● Problem description
Please find the lines in the following records that hold "slowest", and copy them.
-------- Material provided --------
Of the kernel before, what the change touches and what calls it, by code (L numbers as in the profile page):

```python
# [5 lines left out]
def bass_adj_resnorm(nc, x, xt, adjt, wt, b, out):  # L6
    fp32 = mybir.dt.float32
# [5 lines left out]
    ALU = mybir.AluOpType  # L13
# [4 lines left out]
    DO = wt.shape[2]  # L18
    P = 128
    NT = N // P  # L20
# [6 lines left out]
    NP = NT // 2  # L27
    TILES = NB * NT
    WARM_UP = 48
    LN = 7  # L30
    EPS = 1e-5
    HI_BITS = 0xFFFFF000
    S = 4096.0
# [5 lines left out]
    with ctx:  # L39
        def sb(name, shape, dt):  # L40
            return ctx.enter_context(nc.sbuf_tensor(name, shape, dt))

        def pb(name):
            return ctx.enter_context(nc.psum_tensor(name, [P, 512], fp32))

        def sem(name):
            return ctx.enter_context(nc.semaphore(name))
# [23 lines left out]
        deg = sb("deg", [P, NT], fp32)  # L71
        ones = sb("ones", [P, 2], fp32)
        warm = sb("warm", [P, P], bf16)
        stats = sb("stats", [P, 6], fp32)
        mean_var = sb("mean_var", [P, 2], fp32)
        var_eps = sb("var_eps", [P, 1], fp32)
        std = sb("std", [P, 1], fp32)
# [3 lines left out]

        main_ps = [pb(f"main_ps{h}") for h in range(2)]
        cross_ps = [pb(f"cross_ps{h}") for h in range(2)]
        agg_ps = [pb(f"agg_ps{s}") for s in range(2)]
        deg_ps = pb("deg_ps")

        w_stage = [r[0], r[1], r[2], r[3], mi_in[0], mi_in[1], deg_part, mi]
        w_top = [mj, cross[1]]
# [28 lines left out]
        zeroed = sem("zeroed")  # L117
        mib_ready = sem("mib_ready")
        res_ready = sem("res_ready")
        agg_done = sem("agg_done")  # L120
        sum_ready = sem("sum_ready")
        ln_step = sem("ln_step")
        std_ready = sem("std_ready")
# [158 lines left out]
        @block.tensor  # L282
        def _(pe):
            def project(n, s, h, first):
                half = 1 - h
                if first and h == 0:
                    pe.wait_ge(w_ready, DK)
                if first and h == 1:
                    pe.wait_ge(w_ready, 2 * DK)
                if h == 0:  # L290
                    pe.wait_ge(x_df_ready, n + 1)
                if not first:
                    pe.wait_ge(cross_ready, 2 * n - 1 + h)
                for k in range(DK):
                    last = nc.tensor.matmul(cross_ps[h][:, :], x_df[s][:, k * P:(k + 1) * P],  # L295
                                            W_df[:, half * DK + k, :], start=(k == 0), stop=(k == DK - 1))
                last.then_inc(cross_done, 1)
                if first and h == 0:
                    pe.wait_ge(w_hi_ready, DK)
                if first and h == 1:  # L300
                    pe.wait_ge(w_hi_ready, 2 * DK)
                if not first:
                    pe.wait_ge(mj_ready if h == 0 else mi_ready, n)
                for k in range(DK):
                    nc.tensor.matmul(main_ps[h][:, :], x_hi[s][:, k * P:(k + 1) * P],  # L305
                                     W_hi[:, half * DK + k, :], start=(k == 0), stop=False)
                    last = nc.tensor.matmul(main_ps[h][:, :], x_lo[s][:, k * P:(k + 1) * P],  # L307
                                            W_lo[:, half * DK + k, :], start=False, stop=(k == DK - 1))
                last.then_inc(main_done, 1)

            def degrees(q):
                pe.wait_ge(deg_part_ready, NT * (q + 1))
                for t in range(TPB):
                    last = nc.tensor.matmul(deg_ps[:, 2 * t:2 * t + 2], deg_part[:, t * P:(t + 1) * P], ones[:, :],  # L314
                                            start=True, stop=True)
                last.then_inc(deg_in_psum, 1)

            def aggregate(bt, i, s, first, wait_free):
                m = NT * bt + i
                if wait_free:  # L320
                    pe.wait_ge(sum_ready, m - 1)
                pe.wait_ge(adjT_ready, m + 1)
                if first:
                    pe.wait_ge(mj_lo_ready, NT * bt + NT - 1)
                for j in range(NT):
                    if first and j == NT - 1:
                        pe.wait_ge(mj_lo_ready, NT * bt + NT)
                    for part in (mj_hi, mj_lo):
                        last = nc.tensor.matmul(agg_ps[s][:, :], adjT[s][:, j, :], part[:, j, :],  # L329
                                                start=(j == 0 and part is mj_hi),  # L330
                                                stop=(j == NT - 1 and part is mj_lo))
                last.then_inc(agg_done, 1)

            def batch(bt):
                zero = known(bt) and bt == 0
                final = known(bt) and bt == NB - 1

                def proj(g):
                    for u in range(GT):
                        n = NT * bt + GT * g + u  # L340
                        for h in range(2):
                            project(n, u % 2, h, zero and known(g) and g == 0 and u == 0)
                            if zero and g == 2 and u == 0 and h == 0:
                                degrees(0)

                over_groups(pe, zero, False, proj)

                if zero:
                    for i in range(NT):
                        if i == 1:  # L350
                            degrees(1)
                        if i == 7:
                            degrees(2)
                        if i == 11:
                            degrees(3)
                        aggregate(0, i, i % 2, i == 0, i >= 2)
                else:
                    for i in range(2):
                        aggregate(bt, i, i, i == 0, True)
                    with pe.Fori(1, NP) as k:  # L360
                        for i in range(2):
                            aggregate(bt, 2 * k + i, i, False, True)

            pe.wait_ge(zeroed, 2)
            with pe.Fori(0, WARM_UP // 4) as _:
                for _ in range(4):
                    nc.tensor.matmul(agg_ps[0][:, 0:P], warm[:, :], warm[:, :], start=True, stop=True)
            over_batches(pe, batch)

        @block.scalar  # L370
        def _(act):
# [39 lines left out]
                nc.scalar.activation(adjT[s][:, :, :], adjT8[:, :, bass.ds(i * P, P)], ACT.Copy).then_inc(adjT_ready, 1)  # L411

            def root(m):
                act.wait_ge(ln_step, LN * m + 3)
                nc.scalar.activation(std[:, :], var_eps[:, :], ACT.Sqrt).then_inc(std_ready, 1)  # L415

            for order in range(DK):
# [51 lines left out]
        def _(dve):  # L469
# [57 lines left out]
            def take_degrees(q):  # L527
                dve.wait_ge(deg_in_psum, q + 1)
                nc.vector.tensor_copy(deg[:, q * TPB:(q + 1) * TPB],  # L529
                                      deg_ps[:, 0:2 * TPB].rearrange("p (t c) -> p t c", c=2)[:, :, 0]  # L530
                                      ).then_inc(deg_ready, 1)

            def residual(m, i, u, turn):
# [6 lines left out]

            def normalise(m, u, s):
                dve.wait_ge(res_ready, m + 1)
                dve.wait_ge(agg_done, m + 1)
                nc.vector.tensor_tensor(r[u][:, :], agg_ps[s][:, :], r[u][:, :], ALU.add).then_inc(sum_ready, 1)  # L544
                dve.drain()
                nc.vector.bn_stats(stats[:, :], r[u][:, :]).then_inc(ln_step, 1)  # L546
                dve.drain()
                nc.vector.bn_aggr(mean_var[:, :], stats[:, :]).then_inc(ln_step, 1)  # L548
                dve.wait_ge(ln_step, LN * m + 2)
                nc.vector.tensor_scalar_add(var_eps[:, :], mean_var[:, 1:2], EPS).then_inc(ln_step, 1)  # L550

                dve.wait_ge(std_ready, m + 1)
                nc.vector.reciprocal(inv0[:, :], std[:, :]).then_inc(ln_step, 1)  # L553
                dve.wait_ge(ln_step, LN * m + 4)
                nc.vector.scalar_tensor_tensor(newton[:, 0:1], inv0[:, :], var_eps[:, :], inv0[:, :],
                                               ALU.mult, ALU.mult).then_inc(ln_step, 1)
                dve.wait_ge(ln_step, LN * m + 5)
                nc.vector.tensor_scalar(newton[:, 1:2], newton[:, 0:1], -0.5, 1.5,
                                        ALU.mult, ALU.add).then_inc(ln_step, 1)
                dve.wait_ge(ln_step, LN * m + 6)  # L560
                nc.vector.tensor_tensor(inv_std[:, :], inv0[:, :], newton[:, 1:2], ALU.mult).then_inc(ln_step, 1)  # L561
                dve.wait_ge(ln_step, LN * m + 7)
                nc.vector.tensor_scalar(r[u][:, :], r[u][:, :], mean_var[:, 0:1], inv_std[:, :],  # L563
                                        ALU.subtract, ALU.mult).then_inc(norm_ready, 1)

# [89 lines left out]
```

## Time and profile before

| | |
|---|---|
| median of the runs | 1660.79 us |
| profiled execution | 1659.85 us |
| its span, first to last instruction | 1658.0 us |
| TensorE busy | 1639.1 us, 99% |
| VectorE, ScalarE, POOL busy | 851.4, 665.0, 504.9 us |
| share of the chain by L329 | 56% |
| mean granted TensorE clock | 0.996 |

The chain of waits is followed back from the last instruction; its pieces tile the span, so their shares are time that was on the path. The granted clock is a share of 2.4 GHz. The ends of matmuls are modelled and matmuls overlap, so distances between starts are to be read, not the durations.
--------
-------- Material provided --------
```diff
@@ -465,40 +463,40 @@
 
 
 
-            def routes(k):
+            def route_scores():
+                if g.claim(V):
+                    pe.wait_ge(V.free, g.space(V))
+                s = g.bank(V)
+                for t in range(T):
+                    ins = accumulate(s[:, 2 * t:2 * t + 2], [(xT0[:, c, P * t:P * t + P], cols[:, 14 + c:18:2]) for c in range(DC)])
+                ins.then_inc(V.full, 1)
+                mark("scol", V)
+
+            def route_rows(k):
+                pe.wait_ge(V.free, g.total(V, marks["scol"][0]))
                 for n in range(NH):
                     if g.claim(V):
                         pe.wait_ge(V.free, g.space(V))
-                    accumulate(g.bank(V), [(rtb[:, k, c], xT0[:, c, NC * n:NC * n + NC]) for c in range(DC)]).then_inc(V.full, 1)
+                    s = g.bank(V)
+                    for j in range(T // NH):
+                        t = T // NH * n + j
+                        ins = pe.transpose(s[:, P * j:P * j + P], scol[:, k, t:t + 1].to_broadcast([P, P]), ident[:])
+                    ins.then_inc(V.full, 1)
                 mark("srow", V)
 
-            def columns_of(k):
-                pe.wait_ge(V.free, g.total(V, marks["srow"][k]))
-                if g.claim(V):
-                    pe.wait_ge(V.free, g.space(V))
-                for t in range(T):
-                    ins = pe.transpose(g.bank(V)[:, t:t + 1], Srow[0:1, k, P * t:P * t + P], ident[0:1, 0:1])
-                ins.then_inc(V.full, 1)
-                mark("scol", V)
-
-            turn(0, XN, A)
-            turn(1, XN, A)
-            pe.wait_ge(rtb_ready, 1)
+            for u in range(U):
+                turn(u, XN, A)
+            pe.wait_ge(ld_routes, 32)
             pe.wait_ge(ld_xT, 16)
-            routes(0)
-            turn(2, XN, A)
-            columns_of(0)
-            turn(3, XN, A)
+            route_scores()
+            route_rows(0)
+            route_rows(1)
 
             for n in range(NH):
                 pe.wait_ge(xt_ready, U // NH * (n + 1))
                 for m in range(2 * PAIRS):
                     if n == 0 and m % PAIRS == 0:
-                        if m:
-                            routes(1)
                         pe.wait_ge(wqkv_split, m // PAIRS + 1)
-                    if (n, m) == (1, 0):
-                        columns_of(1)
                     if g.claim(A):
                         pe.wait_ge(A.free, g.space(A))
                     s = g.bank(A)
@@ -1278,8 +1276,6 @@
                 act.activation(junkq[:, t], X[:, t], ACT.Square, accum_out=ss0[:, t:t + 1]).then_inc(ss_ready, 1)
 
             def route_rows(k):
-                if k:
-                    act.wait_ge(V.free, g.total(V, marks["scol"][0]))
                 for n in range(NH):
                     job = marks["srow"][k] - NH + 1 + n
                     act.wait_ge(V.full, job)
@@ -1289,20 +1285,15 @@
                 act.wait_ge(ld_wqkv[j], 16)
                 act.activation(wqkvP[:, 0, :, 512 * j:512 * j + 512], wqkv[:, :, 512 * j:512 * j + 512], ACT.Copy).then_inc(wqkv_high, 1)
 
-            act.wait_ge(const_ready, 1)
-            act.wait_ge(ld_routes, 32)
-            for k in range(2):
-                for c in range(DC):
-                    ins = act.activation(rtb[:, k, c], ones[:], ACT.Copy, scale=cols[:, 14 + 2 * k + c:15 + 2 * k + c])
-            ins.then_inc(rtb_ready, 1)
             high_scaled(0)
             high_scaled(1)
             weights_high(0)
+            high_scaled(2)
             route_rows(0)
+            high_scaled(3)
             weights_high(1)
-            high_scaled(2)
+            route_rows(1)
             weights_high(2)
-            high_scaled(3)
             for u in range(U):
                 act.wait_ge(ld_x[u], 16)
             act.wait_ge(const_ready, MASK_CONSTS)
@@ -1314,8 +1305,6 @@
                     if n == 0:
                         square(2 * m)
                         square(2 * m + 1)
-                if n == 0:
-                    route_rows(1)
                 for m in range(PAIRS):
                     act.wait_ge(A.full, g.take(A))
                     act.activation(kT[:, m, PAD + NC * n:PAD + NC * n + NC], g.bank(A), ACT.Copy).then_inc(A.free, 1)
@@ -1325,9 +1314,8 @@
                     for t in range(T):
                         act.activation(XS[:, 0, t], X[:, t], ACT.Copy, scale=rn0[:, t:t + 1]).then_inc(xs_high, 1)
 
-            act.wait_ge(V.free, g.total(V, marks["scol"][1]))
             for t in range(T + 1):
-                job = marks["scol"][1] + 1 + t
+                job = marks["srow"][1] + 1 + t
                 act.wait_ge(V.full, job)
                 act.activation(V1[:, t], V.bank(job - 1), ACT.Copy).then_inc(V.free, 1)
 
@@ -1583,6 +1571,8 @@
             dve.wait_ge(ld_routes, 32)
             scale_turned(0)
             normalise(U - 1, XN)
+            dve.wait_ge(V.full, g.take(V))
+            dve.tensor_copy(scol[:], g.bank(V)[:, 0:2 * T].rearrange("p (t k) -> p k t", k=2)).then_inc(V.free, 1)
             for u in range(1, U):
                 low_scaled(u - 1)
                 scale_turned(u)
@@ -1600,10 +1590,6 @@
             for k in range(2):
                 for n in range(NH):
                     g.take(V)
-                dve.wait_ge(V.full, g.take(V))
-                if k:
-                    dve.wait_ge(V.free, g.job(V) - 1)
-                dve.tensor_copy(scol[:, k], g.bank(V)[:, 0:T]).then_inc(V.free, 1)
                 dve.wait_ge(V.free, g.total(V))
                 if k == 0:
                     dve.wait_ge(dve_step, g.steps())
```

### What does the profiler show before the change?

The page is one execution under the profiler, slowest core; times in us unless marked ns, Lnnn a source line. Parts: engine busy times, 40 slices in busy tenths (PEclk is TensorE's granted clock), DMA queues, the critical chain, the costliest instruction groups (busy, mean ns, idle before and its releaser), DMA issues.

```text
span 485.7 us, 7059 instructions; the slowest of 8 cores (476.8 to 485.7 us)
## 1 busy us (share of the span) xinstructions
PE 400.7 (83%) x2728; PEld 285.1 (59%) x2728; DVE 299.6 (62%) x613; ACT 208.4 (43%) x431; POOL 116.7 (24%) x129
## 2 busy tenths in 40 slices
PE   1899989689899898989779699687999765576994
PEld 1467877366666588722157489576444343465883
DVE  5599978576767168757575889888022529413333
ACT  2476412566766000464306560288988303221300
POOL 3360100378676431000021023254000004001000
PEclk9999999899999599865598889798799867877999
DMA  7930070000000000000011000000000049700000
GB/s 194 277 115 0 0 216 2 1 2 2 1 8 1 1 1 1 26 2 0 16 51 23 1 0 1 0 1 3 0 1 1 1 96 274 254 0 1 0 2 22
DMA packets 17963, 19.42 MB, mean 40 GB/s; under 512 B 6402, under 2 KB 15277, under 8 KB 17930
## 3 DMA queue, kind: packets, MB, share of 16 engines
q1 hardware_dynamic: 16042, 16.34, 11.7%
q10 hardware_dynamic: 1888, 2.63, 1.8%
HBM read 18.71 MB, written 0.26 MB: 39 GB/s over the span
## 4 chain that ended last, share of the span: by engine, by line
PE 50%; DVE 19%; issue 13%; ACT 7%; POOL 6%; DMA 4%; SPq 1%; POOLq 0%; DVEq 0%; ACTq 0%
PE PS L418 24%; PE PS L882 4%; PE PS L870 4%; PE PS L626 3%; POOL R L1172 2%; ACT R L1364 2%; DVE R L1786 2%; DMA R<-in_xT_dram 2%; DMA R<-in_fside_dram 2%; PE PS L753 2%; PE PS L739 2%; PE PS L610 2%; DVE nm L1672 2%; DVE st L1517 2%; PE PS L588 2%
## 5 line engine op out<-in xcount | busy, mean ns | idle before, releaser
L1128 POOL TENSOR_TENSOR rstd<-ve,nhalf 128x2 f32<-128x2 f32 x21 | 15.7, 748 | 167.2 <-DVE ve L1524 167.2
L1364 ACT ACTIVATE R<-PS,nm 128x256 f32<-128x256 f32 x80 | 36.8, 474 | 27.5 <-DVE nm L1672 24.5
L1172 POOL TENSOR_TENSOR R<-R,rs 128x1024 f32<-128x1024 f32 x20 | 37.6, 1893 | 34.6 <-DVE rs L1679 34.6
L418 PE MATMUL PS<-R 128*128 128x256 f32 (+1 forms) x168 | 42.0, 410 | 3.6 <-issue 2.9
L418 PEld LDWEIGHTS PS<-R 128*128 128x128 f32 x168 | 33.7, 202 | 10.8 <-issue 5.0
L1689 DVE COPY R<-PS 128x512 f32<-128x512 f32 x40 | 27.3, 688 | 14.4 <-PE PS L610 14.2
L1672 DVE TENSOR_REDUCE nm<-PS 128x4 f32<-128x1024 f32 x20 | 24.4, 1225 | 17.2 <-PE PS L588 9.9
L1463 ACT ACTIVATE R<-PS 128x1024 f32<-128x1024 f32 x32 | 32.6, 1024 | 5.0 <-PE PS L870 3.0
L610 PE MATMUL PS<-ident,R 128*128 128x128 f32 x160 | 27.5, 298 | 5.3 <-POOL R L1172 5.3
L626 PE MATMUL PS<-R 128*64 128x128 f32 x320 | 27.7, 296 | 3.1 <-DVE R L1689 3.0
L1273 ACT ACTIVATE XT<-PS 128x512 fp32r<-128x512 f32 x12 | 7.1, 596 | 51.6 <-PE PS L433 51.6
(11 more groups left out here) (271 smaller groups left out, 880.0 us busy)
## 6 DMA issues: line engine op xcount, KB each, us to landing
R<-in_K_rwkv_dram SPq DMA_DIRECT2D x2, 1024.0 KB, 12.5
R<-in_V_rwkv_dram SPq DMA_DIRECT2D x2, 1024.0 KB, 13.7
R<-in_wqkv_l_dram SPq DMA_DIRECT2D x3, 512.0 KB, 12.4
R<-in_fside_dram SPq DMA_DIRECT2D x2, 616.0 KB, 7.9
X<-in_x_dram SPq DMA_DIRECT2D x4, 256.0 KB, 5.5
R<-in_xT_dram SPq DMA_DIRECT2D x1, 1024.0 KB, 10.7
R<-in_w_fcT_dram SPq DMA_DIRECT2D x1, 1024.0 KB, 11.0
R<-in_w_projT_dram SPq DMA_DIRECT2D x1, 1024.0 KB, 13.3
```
--------
-------- Material provided --------
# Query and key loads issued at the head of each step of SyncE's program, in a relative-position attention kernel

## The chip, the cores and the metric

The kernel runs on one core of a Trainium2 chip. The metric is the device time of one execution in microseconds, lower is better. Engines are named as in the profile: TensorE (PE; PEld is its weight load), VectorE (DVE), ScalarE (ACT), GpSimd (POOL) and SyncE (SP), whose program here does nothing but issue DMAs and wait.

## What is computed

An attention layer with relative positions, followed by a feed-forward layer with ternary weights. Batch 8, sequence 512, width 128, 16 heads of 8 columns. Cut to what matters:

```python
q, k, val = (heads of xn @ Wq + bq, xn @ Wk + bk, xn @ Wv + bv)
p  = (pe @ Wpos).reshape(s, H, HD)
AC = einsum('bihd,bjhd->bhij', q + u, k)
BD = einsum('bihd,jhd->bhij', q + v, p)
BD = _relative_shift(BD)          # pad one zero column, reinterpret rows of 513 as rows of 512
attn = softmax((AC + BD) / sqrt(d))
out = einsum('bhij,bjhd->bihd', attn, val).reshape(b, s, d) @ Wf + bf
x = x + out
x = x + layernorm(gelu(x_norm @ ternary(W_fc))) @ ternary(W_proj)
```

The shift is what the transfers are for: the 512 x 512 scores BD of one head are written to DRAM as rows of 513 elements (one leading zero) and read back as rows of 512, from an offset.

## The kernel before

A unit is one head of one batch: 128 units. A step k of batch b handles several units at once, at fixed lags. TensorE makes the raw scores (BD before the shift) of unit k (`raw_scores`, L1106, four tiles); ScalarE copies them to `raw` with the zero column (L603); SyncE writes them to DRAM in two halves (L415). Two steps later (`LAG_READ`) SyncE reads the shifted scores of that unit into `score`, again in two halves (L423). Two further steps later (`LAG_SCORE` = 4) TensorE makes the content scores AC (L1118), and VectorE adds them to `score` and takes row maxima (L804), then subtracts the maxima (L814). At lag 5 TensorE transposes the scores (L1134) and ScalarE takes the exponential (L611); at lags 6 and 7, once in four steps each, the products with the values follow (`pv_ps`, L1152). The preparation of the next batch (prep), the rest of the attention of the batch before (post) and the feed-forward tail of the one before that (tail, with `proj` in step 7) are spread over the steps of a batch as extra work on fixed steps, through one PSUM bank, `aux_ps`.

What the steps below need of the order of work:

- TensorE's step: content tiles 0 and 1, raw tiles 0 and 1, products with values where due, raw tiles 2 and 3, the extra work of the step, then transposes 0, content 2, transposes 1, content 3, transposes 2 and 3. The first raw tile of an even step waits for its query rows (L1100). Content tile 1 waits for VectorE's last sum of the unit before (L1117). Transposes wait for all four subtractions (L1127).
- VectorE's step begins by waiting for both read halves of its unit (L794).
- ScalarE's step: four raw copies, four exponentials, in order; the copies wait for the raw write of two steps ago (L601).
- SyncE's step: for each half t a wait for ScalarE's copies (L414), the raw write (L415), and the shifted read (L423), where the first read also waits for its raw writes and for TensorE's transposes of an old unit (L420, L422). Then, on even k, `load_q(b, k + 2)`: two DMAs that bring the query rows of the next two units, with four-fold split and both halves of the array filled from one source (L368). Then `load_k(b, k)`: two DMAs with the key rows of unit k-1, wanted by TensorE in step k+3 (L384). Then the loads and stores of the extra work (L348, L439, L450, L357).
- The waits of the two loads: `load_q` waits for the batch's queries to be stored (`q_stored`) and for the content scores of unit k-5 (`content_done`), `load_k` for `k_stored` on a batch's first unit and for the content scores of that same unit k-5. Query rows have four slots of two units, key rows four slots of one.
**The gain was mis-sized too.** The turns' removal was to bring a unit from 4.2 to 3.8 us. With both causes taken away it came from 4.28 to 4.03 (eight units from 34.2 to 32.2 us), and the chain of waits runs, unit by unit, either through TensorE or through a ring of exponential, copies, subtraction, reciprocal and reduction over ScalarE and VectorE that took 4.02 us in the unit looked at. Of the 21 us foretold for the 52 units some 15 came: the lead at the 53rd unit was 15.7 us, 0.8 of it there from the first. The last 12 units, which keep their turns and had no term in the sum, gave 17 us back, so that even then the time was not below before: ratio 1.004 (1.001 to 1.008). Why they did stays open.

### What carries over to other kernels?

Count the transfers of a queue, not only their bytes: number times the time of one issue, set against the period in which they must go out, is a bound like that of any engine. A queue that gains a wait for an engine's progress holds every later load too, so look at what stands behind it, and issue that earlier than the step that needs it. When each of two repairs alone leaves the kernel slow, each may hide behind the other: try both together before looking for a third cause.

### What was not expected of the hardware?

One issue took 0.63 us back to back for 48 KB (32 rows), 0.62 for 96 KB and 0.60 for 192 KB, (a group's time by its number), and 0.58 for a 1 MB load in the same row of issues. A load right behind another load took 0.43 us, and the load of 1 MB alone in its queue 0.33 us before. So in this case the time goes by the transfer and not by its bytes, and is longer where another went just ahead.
--------
● Solution
The page is one execution under the profiler, slowest core; times in us unless marked ns, Lnnn a source line. Parts: engine busy times, 40 slices in busy tenths (PEclk is TensorE's granted clock), DMA queues, the critical chain, the costliest instruction groups (busy, mean ns, idle before and its releaser), DMA issues.
span 485.7 us, 7059 instructions; the slowest of 8 cores (476.8 to 485.7 us)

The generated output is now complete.